Aligarh: Amidst the heightened election frenzy, teachers and students at Aligarh Muslim University (AMU) are fiercely debating the voting pattern and strategies. The only agreement is on the need to bury emotive issues and focus on the mantra of employment and education. But, there are others raising the pitch against security agencies allegedly booking Muslim youth in terror-related crimes.


Khaleeq Ahmed, a student at AMU, summarises how the Congress is still not in sync with the reality of the Muslim psyche.

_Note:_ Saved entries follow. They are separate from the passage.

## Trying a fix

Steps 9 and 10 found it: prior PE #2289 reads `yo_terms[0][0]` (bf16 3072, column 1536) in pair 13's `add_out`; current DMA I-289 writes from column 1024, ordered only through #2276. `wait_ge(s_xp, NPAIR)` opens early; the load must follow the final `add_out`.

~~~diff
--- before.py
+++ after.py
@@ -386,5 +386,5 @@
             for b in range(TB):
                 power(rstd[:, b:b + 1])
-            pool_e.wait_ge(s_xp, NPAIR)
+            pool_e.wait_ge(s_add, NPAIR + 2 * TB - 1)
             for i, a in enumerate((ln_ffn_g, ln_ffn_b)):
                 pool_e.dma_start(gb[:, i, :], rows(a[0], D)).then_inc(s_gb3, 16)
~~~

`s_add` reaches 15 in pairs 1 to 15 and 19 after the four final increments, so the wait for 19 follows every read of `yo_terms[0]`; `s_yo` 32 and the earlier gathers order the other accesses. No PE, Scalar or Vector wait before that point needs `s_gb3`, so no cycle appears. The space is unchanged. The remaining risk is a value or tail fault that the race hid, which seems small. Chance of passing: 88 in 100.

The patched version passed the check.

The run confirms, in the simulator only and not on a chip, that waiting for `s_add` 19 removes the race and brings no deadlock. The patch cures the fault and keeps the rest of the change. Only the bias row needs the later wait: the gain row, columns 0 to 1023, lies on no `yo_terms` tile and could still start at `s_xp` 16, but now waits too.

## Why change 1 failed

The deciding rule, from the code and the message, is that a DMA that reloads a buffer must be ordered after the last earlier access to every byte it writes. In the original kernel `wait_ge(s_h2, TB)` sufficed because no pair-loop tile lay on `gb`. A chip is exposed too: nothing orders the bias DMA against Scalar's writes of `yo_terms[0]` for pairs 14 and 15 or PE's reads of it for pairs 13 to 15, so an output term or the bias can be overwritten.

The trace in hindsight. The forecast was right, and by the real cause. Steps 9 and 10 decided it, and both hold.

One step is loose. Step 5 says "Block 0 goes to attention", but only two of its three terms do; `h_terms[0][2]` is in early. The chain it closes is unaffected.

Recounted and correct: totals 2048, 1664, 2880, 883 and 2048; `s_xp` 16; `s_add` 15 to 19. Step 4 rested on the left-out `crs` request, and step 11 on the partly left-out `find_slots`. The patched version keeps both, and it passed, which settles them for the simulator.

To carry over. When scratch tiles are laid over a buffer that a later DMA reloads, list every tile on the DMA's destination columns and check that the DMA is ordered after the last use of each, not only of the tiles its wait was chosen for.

“The problem with the Congress is that it still lives in the era of Ayodhya and Ram Mandir. It still thinks Muslims are in a state of victimhood. It fails to understand that the bigger issue for the Muslim electorate is unemployment,” says the student, while, however, backing the Congress to return to power in the state. In a way, he believes the current elections could be a watershed, to turn focus from emotive issues to development.

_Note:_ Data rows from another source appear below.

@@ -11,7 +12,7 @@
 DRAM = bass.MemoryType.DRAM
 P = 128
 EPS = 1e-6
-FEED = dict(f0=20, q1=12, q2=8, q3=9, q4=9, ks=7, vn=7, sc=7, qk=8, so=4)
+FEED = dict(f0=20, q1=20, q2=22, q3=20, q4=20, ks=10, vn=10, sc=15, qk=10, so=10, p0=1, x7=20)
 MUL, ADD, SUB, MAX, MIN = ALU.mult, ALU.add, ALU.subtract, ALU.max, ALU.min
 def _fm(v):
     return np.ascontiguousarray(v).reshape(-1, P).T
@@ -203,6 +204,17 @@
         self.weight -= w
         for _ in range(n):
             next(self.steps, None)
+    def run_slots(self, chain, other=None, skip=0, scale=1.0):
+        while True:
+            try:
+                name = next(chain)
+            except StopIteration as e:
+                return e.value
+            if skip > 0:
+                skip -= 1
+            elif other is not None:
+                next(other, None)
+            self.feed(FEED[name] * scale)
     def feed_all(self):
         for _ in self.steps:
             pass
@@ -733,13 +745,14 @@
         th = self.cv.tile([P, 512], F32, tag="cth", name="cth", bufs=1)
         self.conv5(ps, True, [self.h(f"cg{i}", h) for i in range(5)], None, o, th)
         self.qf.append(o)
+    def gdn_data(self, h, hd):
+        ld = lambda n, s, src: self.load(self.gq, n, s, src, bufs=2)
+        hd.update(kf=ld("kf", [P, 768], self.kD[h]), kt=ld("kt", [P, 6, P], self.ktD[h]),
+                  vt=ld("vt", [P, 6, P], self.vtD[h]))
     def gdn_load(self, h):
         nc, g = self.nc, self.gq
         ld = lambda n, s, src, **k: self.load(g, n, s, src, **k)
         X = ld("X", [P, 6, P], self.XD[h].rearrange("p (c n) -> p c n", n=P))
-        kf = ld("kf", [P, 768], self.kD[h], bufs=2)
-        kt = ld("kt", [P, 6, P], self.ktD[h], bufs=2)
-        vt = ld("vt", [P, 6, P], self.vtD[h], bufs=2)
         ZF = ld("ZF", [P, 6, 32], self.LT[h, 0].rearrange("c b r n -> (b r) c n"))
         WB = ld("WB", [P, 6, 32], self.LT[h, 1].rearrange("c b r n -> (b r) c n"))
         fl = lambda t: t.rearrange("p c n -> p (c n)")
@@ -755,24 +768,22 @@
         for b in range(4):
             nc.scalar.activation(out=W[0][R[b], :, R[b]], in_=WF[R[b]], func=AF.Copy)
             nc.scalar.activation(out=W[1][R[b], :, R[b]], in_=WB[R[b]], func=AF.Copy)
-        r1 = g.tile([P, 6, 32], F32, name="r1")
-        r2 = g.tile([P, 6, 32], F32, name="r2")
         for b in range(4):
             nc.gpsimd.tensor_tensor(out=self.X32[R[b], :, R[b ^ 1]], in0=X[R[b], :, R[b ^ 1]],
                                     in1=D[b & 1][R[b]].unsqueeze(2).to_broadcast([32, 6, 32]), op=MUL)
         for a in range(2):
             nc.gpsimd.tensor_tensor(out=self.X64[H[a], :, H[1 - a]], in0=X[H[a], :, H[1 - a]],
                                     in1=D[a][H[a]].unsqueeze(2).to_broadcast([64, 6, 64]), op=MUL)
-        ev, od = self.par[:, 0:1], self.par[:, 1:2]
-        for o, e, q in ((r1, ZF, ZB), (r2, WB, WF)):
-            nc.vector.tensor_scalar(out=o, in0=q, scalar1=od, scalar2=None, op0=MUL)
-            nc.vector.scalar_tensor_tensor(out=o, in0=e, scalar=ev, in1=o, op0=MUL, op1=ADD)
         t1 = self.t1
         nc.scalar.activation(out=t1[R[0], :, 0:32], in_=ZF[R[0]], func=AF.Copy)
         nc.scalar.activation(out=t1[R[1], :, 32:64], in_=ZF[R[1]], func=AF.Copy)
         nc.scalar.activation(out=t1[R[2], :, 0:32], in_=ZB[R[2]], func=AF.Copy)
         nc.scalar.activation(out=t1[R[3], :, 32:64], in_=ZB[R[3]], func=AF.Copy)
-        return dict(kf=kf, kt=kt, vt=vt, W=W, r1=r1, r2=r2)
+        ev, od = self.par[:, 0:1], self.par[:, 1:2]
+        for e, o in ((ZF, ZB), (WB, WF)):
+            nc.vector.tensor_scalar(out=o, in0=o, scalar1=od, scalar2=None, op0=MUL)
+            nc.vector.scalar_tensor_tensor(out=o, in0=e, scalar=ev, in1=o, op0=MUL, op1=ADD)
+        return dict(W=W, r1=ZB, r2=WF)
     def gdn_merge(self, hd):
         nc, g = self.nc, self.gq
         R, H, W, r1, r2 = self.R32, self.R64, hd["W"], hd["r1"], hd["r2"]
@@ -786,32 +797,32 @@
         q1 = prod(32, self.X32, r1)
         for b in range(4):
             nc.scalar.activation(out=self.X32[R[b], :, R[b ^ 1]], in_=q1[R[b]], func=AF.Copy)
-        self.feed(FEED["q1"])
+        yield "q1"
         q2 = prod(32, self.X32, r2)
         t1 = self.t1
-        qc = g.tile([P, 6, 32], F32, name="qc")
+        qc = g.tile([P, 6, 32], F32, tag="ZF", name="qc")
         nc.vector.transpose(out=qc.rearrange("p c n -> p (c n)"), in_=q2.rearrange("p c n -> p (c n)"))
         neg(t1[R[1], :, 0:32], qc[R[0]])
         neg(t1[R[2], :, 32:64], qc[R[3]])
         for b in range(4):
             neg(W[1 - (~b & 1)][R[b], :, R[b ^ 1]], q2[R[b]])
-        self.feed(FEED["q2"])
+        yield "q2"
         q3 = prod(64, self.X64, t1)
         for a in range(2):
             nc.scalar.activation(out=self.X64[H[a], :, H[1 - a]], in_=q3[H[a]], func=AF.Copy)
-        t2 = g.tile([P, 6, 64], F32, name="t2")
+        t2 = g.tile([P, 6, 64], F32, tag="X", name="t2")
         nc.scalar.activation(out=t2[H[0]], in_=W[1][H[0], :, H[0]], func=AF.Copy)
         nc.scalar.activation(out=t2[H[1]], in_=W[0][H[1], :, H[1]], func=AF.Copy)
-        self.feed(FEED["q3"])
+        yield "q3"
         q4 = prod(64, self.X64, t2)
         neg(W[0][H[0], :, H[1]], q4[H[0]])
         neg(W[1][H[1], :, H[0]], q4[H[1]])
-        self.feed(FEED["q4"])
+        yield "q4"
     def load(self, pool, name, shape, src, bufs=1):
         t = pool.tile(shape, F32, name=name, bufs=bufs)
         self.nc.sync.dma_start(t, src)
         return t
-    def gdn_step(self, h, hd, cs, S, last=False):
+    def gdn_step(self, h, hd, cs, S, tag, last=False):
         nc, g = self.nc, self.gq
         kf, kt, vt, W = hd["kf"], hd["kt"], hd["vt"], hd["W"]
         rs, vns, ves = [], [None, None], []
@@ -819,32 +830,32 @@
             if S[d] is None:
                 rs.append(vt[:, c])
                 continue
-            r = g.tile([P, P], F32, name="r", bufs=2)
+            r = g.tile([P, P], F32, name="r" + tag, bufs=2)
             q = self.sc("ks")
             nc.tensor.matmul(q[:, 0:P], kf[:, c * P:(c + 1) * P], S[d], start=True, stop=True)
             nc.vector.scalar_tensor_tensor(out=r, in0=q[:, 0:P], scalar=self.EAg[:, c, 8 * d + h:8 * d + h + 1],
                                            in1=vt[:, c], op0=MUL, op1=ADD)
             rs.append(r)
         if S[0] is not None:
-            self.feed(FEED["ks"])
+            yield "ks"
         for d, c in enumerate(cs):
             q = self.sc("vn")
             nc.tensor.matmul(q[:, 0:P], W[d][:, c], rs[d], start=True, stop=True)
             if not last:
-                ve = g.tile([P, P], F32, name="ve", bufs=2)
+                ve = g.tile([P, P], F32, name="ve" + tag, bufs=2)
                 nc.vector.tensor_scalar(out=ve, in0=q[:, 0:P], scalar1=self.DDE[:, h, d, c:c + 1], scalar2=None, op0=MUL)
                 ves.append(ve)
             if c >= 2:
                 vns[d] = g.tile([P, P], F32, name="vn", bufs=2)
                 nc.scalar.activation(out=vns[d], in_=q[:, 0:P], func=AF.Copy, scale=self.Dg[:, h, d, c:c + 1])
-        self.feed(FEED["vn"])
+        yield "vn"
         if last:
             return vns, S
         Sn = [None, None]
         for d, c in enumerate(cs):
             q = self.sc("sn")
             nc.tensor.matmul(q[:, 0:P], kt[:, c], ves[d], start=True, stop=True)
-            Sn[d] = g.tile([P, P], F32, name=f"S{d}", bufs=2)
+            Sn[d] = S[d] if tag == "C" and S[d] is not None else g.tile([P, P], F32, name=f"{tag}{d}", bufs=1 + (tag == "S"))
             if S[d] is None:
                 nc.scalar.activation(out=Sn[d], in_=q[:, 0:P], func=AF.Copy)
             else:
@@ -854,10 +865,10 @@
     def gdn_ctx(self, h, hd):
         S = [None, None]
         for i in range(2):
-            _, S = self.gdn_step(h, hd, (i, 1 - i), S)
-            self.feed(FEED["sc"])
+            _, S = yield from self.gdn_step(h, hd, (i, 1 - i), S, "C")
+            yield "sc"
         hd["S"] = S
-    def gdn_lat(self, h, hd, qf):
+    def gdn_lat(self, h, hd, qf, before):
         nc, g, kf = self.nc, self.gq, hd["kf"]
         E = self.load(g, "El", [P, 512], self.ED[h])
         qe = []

Prof Abdul Wahid, director of Centre for Promotion of Educational and Cultural Advancement of Muslims in India (CEPECAM) at AMU, agrees with Khaleeq, pointing out that over the years education and employment have taken precedence over other issues.


Others, however, are at pains to explain that the government agencies did not allow Muslims to come out of the yolk of insecurity. As AMU Teacher Association president Prof. Abdul Qayoom put it: “Why no judicial commission for Batla House encounter? Earlier it was communal riots, now it is a concerted effort to book Muslims in terror related crimes in areas where Muslims have excelled economically and education wise, be it Malegaon, Hyderabad, Azamgarh or Darbhanga. Muslims now want to focus on education, but they are increasingly being harassed and booked in terrorist related crimes forced to return to shell.”


He recalls that the Samajwadi Party government under Mulayam Singh Yadav had remained cautious and not allowed the police to harass Muslim youth. The phenomena increased when Brij Lal became police chief and Mayawati continued to shield him.


Doles to the weavers who are mostly the poor Muslims notwithstanding, the Congress feels handicapped not having groomed any backward Muslim face.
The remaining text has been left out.